NanoNet: Parameter-Efficient Learning with Label-Scarce Supervision for Lightweight Text Mining Model
Qianren Mao, Yashuo Luo, Ziqi Qin, Junnan Liu, Weifeng Jiang, Zhijun Chen, Zhuoran Li, Likang Xiao, Chuou Xu, Qili Zhang, Hanwen Hao, Jingzheng Li, Chunghua Lin, Jianxin Li, Philip S. Yu
TL;DR
NanoNet tackles the challenge of building lightweight text classifiers under extreme label scarcity by combining offline knowledge distillation, mutual learning among small student cohorts, and parameter-efficient fine-tuning. The framework leverages sequential unpadding, alternating attention, and Flash Attention to maximize efficiency, while updating only bias terms to minimize training cost. Empirical results on multiple SSL benchmarks show NanoNet achieving competitive accuracy with orders of magnitude fewer trainable parameters than strong baselines, and with modest inference overhead.

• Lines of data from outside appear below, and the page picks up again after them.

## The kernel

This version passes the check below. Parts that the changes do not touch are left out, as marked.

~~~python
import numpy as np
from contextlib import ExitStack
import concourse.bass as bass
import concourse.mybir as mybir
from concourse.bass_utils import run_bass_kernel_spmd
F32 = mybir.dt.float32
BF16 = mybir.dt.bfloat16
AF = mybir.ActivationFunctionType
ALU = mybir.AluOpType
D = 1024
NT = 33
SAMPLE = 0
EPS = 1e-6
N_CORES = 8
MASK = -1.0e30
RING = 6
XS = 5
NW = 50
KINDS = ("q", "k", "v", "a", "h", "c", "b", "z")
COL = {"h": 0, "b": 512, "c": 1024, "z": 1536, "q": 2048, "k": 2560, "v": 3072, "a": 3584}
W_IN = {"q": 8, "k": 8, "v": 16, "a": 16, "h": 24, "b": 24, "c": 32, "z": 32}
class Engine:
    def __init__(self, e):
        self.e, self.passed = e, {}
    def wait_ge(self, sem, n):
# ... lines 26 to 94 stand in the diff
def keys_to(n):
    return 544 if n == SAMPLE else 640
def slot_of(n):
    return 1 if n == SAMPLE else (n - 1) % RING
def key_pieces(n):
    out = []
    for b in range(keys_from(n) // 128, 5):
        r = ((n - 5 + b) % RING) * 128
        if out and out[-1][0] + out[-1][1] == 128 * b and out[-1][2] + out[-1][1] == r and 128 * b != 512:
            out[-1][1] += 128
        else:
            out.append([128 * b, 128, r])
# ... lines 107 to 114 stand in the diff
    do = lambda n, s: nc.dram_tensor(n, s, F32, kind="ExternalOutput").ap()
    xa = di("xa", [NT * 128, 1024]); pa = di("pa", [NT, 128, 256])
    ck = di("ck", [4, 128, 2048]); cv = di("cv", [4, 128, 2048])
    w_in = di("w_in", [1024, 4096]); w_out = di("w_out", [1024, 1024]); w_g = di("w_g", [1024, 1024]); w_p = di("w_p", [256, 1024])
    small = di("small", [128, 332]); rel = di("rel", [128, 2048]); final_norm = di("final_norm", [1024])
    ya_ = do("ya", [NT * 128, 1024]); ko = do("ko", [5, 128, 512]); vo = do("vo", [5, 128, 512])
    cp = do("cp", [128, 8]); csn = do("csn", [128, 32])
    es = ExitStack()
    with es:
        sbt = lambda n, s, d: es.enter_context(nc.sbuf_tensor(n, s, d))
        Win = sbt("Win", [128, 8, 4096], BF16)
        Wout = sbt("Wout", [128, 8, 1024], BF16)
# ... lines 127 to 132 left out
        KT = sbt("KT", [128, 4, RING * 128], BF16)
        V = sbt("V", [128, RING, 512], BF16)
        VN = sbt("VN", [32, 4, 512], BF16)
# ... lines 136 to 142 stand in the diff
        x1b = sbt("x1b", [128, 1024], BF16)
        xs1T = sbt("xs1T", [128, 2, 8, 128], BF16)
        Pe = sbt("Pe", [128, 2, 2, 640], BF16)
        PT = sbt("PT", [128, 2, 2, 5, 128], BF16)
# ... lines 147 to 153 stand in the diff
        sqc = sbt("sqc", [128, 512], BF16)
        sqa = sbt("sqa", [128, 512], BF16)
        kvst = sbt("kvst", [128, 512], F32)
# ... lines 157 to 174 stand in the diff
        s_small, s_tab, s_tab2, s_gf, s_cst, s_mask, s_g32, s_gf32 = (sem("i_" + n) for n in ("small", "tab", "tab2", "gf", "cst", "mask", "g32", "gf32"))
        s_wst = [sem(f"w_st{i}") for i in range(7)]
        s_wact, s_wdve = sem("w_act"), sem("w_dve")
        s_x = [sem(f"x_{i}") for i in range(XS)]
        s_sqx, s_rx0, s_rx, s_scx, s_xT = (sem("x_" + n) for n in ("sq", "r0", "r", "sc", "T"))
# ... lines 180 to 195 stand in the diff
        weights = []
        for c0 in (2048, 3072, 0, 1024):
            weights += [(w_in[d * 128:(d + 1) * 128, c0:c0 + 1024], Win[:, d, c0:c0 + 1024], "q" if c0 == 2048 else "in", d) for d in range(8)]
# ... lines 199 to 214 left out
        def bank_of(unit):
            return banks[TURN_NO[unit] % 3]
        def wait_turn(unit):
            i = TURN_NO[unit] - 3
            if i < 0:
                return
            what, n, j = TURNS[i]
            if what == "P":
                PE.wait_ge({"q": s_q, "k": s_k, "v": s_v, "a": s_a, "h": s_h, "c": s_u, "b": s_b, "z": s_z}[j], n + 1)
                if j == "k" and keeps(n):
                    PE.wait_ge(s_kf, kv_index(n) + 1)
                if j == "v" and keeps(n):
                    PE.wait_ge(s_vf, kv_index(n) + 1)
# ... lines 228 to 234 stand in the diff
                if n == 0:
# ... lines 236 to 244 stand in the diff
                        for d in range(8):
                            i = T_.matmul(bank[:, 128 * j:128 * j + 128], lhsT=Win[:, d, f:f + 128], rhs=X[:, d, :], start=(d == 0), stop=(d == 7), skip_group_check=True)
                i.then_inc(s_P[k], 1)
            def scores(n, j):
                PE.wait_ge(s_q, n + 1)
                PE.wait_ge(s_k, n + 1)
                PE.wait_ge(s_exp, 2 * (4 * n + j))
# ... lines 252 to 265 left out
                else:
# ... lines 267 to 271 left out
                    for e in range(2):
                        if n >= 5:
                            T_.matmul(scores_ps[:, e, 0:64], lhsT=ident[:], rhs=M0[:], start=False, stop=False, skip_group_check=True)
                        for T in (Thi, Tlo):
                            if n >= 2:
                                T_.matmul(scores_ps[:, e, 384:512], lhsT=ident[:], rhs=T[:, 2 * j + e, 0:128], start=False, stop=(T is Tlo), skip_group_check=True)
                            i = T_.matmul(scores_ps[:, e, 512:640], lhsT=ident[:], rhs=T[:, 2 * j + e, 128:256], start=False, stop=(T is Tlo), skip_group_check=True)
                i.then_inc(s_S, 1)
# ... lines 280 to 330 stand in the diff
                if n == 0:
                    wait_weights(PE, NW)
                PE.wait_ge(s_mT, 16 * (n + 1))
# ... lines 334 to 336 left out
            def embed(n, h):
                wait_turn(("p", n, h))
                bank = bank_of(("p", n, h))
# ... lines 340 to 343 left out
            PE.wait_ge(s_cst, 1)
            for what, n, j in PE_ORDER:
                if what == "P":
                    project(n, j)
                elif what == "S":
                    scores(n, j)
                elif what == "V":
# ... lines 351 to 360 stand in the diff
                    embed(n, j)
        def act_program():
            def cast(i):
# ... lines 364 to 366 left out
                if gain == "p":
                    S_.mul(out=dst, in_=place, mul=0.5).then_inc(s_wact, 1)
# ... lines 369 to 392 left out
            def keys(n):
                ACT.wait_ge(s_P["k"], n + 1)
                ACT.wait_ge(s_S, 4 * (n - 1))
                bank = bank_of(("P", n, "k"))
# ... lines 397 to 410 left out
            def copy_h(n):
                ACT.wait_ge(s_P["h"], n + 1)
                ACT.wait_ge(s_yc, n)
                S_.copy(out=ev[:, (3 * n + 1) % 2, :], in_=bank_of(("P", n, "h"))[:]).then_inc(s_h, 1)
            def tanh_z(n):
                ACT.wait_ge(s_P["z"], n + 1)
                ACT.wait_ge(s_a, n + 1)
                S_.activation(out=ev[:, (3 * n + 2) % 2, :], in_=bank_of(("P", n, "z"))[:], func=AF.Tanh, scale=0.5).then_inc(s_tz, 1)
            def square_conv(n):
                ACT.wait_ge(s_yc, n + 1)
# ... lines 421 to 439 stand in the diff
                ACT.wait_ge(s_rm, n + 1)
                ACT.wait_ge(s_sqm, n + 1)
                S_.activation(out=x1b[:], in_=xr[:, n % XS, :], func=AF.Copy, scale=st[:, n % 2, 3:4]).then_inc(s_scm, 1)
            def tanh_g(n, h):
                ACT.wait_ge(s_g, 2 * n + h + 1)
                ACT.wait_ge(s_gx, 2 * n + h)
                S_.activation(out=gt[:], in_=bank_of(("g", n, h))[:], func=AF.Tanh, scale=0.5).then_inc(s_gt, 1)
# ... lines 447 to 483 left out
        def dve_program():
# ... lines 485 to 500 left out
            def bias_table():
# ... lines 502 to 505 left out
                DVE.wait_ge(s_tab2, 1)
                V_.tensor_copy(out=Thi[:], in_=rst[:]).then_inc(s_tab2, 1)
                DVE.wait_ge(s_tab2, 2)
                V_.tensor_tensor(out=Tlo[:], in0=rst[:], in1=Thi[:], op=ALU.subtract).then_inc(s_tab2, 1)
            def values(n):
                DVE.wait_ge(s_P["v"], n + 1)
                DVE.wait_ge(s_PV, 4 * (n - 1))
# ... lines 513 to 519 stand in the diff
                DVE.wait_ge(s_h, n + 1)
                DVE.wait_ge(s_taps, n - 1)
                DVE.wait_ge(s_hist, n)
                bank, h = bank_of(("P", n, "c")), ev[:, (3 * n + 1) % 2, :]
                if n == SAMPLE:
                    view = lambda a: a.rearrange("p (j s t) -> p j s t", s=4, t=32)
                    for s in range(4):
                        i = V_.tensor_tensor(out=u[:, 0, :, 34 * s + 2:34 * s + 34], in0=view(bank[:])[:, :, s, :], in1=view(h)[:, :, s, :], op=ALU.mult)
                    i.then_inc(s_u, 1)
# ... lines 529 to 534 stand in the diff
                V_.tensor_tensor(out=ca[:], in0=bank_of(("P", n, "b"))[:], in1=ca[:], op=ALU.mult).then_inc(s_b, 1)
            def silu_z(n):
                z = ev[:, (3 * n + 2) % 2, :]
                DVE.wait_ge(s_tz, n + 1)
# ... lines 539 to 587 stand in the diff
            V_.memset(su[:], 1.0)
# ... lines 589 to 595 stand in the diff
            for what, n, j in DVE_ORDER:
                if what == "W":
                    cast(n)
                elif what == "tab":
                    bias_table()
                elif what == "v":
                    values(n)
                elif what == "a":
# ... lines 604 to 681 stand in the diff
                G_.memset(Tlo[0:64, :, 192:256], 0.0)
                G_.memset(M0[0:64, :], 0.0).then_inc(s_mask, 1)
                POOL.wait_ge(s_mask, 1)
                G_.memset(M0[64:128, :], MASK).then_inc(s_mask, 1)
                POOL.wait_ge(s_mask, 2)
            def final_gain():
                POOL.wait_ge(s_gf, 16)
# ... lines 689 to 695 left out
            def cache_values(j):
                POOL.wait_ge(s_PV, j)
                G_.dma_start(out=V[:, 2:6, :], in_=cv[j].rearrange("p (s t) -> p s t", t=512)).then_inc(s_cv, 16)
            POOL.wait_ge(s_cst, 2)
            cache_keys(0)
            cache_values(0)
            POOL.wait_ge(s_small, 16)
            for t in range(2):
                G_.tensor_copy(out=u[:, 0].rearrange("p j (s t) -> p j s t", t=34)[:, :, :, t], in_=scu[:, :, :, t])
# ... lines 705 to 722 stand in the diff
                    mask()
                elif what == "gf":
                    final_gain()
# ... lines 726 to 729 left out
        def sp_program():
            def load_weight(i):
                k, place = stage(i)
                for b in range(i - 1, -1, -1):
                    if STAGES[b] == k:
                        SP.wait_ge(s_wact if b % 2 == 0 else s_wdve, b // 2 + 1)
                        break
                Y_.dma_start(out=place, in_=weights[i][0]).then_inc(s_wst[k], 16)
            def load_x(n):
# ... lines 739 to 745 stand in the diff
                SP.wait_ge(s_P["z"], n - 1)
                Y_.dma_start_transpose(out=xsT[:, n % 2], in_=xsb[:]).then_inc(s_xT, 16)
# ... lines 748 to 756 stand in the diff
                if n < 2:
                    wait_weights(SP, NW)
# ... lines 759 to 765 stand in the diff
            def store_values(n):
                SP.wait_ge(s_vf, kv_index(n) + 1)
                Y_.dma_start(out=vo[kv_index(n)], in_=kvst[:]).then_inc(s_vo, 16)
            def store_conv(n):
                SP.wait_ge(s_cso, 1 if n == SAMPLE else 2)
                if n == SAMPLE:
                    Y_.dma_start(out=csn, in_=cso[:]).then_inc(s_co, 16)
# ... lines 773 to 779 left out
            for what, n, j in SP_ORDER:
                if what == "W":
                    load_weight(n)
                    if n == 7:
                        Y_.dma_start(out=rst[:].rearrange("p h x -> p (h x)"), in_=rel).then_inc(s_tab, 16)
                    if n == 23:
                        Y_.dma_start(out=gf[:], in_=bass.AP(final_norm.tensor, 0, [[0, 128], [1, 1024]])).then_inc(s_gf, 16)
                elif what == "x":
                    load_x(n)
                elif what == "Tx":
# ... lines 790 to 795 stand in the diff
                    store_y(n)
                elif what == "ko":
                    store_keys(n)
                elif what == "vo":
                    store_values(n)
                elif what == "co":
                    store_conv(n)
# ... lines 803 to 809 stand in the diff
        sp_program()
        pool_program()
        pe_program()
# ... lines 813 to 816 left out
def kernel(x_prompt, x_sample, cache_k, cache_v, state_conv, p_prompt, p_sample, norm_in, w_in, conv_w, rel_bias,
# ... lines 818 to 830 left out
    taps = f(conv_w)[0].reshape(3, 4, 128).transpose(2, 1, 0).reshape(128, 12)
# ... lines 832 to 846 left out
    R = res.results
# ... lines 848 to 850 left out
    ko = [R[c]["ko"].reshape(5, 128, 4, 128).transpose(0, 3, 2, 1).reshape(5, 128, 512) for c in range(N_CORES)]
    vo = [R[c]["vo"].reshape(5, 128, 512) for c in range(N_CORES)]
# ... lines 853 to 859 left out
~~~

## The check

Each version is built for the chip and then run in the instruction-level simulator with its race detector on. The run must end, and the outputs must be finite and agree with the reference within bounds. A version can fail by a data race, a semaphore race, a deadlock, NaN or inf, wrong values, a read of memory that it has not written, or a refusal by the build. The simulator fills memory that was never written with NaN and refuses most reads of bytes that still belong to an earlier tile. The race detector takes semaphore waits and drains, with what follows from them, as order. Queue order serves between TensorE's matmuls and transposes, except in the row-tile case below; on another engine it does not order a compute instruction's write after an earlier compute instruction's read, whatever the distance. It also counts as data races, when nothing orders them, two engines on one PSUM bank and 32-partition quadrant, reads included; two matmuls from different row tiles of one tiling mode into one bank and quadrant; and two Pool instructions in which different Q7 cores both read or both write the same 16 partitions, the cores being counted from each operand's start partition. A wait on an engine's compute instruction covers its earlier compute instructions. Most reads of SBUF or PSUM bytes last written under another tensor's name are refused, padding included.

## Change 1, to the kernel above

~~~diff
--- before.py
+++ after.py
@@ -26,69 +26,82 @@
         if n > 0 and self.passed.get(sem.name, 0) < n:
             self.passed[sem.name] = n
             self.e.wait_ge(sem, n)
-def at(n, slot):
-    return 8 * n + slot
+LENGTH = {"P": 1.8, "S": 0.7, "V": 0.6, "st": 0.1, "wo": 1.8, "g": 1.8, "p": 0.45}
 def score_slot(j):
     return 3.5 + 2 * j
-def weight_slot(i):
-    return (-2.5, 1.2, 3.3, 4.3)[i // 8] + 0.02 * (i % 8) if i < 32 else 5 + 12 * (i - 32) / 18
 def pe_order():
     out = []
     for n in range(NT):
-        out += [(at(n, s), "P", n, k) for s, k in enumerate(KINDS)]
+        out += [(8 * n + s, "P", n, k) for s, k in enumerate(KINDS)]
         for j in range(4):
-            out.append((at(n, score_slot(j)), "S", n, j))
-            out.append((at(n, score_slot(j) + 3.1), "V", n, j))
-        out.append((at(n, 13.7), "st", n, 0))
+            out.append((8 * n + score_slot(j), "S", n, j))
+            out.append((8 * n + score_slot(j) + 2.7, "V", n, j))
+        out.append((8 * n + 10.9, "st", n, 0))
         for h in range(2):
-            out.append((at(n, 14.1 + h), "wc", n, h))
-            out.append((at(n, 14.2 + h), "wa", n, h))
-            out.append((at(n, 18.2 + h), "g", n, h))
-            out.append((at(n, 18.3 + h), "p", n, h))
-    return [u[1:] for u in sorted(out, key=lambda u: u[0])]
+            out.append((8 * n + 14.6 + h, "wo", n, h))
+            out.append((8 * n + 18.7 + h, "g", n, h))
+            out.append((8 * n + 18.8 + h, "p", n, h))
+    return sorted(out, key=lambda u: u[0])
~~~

This approach offers a practical path for deploying encoder-only PLMs in resource-constrained settings without sacrificing performance.
Abstract
The lightweight semi-supervised learning (LSL) strategy provides an effective approach of conserving labeled samples and minimizing model inference costs. Prior research has effectively applied knowledge transfer learning and co-training regularization from large to small models in LSL. However, such training strategies are computationally intensive and prone to local optima, thereby increasing the difficulty of finding the optimal solution. This has prompted us to investigate the feasibility of integrating three low-cost scenarios for text mining tasks: limited labeled supervision, lightweight fine-tuning, and rapid-inference small models. We propose NanoNet, a novel framework for lightweight text mining that implements parameter-efficient learning with limited supervision. It employs online knowledge distillation to generate multiple small models and enhances their performance through mutual learning regularization. The entire process leverages parameter-efficient learning, reducing training costs and minimizing supervision requirements, ultimately yielding a lightweight model for downstream inference.